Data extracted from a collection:
# # # # #
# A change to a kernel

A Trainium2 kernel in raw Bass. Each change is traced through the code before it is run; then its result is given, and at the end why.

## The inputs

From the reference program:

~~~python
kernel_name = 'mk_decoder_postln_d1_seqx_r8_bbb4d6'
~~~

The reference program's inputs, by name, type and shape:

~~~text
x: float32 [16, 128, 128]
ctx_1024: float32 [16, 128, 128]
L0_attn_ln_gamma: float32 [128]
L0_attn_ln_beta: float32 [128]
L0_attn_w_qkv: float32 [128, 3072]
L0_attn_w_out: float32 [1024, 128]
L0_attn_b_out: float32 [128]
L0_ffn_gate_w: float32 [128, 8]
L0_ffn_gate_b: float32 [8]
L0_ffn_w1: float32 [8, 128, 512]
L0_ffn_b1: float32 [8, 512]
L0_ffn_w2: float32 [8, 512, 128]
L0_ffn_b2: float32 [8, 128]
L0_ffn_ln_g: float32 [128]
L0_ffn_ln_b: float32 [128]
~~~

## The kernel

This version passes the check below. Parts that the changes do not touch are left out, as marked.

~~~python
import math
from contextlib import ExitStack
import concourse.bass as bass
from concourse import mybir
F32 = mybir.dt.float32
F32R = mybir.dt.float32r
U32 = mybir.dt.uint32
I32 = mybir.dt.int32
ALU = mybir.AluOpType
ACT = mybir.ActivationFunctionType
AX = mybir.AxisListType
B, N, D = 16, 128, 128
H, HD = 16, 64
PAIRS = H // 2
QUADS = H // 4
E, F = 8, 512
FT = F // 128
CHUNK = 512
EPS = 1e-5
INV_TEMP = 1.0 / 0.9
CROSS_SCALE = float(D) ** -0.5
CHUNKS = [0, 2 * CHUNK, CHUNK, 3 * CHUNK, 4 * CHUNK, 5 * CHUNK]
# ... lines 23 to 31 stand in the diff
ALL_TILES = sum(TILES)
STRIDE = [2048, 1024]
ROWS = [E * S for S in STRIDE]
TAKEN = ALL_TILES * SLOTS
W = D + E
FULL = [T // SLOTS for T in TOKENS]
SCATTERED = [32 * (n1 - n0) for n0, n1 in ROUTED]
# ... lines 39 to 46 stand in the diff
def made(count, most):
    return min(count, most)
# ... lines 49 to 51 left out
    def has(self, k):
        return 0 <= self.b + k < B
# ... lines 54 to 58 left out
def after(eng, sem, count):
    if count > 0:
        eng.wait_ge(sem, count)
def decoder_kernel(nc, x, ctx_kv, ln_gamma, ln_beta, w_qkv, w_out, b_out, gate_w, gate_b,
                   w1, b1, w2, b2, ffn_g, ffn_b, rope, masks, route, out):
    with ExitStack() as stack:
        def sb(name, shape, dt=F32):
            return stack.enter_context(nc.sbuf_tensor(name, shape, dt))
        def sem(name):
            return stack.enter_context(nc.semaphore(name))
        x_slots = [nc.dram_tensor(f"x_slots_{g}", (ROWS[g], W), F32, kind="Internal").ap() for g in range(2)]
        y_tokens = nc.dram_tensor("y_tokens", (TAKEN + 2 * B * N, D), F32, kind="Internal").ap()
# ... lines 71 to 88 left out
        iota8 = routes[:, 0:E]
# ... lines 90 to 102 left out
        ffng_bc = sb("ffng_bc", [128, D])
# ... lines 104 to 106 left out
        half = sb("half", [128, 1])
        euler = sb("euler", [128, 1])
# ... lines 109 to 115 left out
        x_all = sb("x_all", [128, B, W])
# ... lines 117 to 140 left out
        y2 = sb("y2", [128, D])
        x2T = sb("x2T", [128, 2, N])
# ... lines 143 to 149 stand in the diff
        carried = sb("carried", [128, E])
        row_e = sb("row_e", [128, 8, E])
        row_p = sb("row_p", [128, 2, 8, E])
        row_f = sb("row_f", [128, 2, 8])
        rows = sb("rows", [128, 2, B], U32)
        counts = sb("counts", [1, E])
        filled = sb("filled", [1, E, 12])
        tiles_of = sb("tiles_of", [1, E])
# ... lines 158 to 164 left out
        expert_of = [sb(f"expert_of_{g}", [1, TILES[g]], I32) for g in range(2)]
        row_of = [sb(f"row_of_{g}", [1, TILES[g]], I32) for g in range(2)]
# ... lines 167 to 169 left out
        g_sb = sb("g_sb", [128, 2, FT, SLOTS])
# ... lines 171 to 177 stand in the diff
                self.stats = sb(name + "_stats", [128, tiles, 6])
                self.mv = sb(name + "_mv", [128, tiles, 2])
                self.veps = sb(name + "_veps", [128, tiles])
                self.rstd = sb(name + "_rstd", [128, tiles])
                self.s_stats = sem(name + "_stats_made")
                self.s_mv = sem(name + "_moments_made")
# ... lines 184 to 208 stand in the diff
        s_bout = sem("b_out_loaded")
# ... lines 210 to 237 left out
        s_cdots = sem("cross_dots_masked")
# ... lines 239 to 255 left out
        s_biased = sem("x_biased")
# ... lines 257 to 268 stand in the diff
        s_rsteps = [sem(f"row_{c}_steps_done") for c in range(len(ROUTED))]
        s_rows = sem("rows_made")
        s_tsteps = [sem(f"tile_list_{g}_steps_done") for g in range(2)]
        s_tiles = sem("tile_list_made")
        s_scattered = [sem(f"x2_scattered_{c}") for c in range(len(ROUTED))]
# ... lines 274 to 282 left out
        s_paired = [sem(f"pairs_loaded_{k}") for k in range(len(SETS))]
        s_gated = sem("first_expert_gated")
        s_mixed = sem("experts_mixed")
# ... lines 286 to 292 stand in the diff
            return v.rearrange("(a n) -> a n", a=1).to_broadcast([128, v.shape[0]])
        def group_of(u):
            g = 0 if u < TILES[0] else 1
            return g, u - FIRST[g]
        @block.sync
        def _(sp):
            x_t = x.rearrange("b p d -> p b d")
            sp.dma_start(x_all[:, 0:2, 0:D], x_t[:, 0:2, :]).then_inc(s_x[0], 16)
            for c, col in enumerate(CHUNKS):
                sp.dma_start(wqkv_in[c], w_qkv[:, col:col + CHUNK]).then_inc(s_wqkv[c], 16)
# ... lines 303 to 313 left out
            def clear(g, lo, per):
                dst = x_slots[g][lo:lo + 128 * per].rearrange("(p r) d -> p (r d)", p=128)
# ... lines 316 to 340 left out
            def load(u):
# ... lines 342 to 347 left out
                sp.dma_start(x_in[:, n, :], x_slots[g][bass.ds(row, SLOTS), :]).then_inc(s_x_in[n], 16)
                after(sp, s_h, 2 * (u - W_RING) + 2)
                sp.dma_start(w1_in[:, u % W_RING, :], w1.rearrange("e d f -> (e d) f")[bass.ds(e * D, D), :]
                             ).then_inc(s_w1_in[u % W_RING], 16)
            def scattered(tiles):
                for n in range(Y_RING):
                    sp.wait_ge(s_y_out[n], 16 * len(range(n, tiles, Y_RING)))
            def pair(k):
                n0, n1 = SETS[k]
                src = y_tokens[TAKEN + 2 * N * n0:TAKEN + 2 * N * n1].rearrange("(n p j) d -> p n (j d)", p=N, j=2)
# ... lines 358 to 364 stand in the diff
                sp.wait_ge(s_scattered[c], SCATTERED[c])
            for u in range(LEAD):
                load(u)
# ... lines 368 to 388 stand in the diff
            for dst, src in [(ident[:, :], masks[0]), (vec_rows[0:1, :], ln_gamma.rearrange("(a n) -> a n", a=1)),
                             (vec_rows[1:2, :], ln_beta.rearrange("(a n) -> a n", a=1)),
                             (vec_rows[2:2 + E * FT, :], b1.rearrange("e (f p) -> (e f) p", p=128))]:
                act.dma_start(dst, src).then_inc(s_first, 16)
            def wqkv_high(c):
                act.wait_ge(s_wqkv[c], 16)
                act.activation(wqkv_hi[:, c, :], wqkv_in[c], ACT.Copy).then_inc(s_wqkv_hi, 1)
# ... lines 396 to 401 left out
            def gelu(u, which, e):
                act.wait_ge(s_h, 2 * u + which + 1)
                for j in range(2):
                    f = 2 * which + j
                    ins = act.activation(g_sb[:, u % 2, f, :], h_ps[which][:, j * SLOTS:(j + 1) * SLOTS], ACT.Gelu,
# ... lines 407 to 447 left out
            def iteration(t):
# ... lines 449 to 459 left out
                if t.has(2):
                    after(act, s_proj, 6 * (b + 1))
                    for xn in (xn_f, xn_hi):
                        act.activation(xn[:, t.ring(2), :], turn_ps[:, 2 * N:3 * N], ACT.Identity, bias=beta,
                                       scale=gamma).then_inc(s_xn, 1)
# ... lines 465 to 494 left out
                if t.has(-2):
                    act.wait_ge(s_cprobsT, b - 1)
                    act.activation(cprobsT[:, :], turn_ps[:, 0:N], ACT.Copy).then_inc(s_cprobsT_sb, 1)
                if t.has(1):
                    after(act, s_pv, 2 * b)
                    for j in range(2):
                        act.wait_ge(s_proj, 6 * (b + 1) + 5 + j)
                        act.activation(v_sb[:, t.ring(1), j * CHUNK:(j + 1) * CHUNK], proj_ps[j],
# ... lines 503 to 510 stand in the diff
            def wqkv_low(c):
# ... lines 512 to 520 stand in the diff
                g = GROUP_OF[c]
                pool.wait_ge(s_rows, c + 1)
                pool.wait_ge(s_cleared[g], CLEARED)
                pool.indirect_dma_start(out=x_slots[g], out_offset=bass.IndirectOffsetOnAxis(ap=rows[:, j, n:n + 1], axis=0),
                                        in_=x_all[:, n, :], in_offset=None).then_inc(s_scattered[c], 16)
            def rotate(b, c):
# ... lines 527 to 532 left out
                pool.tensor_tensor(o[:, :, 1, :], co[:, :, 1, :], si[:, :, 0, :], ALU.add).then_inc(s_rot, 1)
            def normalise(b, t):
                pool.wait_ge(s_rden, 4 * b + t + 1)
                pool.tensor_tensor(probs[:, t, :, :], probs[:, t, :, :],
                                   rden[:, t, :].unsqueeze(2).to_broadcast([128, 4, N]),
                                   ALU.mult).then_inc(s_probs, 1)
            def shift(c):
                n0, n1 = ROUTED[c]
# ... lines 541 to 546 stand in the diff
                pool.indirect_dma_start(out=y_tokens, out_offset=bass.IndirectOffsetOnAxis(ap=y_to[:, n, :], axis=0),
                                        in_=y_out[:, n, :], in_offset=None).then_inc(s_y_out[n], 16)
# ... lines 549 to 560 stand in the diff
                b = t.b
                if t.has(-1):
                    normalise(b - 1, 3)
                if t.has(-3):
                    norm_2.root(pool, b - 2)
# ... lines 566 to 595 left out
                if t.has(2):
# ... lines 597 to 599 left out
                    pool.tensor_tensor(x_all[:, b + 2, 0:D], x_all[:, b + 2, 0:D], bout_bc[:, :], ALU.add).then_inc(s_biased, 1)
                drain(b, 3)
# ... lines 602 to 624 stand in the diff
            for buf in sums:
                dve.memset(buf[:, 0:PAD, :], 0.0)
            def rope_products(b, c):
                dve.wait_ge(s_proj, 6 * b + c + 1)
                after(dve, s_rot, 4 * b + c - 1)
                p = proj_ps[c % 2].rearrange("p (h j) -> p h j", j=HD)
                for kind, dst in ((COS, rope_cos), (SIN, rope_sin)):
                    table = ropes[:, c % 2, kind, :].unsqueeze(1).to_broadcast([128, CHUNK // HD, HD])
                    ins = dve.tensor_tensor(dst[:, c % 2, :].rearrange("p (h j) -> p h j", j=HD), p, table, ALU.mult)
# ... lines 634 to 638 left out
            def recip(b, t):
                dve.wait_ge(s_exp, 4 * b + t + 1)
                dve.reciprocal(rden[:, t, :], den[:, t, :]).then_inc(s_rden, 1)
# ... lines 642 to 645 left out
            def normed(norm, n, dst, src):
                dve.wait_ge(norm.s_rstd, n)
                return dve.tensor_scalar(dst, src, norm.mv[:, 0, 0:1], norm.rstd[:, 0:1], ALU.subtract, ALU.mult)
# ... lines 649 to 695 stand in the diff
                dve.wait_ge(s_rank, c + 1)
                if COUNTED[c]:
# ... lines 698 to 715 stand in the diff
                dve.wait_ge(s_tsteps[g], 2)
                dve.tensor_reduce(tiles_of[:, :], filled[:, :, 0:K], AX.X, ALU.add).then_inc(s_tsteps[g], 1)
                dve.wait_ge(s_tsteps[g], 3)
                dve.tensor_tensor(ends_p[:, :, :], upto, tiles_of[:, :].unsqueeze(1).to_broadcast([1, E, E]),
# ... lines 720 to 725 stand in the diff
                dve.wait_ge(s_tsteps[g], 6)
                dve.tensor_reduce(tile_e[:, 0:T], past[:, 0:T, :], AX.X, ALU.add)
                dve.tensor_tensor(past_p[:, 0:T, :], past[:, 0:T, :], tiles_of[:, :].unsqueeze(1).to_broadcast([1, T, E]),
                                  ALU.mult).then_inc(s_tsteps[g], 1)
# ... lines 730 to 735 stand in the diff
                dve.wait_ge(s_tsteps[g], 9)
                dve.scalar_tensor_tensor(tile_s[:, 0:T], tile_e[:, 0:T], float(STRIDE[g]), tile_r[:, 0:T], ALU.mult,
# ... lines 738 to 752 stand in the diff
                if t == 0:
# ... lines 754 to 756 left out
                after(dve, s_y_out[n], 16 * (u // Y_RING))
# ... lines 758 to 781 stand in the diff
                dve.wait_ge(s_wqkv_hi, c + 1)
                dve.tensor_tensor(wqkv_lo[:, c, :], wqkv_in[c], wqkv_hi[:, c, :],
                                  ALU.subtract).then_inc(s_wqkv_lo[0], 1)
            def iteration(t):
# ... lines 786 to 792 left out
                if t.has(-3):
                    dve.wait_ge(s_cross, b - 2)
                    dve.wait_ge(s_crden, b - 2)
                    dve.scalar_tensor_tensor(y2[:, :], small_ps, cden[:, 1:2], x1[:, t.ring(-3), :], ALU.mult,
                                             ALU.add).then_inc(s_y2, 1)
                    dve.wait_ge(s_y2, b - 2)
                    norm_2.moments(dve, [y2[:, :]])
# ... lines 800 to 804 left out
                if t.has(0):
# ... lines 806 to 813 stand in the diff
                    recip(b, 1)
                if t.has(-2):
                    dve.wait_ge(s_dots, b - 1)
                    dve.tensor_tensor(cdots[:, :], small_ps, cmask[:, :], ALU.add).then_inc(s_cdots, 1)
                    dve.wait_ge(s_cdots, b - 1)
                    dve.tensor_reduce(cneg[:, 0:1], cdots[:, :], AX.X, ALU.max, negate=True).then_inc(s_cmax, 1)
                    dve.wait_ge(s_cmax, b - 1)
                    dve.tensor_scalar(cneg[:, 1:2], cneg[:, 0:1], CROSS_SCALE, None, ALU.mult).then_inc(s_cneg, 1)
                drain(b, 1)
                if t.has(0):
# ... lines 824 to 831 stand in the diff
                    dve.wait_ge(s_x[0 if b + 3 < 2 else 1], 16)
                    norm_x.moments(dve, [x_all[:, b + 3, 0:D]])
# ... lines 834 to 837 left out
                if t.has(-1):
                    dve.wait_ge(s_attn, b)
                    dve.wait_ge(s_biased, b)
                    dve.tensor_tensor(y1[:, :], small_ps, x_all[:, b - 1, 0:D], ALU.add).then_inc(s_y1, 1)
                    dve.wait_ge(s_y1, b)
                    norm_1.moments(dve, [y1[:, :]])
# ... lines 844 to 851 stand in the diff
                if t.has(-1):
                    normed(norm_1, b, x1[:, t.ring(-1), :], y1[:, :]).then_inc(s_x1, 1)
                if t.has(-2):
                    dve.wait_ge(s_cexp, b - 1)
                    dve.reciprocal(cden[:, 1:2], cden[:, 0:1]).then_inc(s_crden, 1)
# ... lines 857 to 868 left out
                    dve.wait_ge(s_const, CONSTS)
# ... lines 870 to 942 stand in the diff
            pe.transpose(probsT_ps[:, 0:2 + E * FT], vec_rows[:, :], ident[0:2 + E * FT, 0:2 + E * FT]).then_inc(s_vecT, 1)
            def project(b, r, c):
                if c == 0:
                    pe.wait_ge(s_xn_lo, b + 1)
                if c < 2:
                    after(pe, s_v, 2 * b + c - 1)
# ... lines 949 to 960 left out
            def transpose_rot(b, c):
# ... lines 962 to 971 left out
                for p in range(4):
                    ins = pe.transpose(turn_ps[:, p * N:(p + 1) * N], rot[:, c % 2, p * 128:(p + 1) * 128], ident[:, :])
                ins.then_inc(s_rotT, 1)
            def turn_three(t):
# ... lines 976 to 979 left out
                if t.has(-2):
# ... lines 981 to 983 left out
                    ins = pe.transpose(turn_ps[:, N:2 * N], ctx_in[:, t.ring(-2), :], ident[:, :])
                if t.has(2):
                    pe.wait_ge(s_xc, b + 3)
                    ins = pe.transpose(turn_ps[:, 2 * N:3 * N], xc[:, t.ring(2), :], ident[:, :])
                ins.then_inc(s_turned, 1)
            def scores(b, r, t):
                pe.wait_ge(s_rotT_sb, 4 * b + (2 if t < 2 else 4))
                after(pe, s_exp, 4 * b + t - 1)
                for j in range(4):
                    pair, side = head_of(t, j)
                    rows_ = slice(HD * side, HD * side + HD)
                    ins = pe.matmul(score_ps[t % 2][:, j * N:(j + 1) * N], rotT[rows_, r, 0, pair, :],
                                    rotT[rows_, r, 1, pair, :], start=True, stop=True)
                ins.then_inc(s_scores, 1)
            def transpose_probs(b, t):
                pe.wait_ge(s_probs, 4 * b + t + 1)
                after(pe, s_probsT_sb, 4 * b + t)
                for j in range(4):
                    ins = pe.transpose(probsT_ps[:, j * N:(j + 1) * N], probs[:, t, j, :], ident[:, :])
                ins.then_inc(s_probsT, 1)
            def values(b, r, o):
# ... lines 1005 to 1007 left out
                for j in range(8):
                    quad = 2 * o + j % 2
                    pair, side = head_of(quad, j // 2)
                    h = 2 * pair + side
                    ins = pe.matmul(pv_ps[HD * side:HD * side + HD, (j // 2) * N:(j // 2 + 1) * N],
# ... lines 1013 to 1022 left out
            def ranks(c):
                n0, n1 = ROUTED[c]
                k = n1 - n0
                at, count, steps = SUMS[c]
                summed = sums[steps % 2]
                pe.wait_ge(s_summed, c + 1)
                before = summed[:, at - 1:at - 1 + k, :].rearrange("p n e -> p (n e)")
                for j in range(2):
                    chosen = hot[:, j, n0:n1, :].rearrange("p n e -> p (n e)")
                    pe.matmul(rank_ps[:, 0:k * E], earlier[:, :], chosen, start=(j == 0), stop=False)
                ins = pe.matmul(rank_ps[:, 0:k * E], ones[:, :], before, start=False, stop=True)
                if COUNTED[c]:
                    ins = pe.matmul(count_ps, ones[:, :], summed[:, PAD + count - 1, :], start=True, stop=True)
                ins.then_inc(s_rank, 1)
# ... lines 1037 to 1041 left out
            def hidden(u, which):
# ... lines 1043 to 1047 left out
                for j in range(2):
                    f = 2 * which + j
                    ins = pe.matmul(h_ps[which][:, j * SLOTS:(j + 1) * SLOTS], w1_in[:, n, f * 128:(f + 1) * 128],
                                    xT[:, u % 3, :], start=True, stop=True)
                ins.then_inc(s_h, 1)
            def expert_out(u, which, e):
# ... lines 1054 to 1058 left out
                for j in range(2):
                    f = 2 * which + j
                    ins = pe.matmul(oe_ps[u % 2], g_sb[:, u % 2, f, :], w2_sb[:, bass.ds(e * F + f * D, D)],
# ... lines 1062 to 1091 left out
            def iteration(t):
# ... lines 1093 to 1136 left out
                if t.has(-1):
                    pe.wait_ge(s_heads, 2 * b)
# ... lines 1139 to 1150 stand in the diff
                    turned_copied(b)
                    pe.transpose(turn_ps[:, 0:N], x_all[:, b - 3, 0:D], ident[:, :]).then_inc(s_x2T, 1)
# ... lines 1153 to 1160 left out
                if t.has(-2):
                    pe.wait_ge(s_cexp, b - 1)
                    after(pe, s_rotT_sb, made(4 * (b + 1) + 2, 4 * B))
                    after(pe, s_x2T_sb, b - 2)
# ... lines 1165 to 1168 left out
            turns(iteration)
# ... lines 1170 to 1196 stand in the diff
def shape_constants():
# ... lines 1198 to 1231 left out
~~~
# # # # #
- **Task prompt**: Output only the lines from the top of the entries through the one holding "L0_ffn_w2: float32 [8, 512, 128]", copied exactly.

- **Solution to the exercise**:
# A change to a kernel

A Trainium2 kernel in raw Bass. Each change is traced through the code before it is run; then its result is given, and at the end why.

## The inputs

From the reference program:

~~~python
kernel_name = 'mk_decoder_postln_d1_seqx_r8_bbb4d6'
~~~

The reference program's inputs, by name, type and shape:

~~~text
x: float32 [16, 128, 128]
ctx_1024: float32 [16, 128, 128]
L0_attn_ln_gamma: float32 [128]
L0_attn_ln_beta: float32 [128]
L0_attn_w_qkv: float32 [128, 3072]
L0_attn_w_out: float32 [1024, 128]
L0_attn_b_out: float32 [128]
L0_ffn_gate_w: float32 [128, 8]
L0_ffn_gate_b: float32 [8]
L0_ffn_w1: float32 [8, 128, 512]
L0_ffn_b1: float32 [8, 512]
L0_ffn_w2: float32 [8, 512, 128]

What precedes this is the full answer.